(Records excerpted from a collection)
_ _ _ _ _ _ _

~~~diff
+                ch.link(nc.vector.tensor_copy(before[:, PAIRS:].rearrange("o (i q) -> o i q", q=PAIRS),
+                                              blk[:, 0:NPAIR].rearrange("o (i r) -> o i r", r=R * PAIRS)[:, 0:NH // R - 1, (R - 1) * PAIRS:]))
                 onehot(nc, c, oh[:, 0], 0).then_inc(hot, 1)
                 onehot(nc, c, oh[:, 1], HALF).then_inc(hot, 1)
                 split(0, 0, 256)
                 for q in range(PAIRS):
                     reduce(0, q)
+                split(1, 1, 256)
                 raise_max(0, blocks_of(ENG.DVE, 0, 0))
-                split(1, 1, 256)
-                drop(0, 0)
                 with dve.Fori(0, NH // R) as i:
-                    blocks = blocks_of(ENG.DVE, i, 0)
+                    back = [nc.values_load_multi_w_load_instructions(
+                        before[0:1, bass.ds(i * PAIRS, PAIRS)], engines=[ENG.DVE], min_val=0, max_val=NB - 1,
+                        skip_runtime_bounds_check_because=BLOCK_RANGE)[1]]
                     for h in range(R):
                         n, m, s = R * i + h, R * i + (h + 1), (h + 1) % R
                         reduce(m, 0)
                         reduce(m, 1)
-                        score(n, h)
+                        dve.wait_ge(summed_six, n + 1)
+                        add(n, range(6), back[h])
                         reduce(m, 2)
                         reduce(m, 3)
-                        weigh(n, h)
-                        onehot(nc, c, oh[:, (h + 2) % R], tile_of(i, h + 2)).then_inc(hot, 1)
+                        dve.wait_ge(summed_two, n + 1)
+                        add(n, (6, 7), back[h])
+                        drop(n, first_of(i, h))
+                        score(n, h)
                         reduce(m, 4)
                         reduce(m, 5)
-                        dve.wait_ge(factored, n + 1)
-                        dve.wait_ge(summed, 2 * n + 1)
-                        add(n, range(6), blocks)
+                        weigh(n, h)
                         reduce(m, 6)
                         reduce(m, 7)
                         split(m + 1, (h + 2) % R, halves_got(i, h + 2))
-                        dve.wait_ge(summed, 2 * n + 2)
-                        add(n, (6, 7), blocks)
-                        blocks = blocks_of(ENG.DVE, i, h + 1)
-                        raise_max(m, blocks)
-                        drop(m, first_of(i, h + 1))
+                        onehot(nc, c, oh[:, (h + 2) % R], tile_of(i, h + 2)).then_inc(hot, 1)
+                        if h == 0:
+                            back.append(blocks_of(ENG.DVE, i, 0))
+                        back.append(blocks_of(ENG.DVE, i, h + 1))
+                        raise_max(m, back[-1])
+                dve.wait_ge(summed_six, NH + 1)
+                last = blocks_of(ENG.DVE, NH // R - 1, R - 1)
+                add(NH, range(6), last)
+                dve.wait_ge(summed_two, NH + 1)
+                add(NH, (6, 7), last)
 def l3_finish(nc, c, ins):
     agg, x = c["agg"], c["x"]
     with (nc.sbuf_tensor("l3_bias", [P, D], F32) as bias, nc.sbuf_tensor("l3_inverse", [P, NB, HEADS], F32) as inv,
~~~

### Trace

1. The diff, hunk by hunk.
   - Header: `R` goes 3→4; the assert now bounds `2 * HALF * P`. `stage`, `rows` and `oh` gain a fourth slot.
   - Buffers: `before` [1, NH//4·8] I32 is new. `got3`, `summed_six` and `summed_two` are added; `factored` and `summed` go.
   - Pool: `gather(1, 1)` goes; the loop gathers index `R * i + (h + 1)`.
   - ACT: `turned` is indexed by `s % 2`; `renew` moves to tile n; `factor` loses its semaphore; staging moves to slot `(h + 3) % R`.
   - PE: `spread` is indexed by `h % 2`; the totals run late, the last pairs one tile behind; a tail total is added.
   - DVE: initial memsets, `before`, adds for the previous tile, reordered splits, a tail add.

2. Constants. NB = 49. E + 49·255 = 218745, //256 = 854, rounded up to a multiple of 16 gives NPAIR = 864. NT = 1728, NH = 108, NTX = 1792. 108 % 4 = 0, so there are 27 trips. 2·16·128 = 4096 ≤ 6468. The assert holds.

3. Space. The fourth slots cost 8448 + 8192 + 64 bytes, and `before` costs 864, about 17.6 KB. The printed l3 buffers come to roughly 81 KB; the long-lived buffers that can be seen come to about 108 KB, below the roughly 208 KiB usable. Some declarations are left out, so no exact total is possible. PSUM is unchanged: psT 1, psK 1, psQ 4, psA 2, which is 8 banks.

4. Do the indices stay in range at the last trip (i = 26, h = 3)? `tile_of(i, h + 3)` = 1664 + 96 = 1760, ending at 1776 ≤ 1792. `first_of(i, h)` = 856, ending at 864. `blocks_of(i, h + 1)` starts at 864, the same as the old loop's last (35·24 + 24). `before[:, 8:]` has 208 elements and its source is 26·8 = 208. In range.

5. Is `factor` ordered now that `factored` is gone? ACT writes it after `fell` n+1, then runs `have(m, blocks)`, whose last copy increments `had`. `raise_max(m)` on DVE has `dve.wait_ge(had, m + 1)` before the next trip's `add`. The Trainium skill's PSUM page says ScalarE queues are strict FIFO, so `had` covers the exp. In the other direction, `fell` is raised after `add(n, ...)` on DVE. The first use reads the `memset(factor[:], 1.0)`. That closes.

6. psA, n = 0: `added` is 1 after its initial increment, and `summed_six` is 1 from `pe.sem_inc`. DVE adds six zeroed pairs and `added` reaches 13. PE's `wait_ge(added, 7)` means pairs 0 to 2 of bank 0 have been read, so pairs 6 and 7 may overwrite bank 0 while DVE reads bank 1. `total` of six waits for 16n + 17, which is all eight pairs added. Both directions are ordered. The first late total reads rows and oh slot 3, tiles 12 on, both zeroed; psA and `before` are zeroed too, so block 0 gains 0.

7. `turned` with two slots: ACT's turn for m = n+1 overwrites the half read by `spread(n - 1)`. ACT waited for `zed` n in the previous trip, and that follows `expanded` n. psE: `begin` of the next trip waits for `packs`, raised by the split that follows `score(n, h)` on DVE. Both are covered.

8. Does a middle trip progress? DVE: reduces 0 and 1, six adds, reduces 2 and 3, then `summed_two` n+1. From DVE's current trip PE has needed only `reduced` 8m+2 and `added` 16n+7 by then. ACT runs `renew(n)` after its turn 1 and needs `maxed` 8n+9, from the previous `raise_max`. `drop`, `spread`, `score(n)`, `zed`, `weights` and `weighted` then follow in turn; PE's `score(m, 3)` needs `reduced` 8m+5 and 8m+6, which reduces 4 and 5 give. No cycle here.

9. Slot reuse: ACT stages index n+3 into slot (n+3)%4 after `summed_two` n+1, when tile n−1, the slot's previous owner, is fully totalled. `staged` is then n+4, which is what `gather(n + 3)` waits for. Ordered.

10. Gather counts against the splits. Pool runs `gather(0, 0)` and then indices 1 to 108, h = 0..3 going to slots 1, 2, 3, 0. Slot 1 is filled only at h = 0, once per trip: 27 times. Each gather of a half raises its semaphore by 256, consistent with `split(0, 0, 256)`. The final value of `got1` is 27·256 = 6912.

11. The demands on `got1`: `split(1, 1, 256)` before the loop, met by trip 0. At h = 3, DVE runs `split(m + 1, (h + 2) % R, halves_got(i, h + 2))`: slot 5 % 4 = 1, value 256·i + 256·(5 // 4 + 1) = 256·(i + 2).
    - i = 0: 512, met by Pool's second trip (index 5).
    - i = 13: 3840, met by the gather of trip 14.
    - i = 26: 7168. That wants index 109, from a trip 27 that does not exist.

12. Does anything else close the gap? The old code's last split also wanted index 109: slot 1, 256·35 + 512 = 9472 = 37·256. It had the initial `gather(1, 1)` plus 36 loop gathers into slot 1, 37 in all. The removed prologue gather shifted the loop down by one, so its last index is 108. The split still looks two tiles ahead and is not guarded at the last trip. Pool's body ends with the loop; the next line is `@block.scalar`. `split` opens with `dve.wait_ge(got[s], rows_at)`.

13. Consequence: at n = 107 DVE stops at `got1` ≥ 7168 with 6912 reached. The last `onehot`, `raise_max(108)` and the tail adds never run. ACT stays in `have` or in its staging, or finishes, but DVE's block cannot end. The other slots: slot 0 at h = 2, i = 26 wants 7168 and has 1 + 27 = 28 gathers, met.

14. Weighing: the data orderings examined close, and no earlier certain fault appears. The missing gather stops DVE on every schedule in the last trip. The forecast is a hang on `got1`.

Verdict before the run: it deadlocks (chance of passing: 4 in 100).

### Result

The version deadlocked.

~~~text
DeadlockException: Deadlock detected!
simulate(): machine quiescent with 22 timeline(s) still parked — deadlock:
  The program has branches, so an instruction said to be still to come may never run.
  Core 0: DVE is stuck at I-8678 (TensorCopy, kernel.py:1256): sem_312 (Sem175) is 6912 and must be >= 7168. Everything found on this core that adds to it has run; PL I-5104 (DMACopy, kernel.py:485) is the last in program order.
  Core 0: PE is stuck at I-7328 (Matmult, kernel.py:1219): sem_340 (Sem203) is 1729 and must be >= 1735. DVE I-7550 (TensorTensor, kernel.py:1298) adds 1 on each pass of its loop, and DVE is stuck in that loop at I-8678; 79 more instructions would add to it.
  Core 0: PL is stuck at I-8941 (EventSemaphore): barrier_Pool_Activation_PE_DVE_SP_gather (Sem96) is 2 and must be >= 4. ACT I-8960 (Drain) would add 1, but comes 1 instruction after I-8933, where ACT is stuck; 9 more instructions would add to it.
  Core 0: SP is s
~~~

_ _ _ _ _ _ _

> **Instructions for the task**
Copy out only the lines of the records above from the one with "a fourth slot." through the one with "3. Space. The", exactly as they stand, both included.

> **Result for this exercise**
   - Header: `R` goes 3→4; the assert now bounds `2 * HALF * P`. `stage`, `rows` and `oh` gain a fourth slot.
   - Buffers: `before` [1, NH//4·8] I32 is new. `got3`, `summed_six` and `summed_two` are added; `factored` and `summed` go.
   - Pool: `gather(1, 1)` goes; the loop gathers index `R * i + (h + 1)`.
   - ACT: `turned` is indexed by `s % 2`; `renew` moves to tile n; `factor` loses its semaphore; staging moves to slot `(h + 3) % R`.
   - PE: `spread` is indexed by `h % 2`; the totals run late, the last pairs one tile behind; a tail total is added.
   - DVE: initial memsets, `before`, adds for the previous tile, reordered splits, a tail add.

2. Constants. NB = 49. E + 49·255 = 218745, //256 = 854, rounded up to a multiple of 16 gives NPAIR = 864. NT = 1728, NH = 108, NTX = 1792. 108 % 4 = 0, so there are 27 trips. 2·16·128 = 4096 ≤ 6468. The assert holds.

3. Space. The fourth slots cost 8448 + 8192 + 64 bytes, and `before` costs 864, about 17.6 KB. The printed l3 buffers come to roughly 81 KB; the long-lived buffers that can be seen come to about 108 KB, below the roughly 208 KiB usable. Some declarations are left out, so no exact total is possible. PSUM is unchanged: psT 1, psK 1, psQ 4, psA 2, which is 8 banks.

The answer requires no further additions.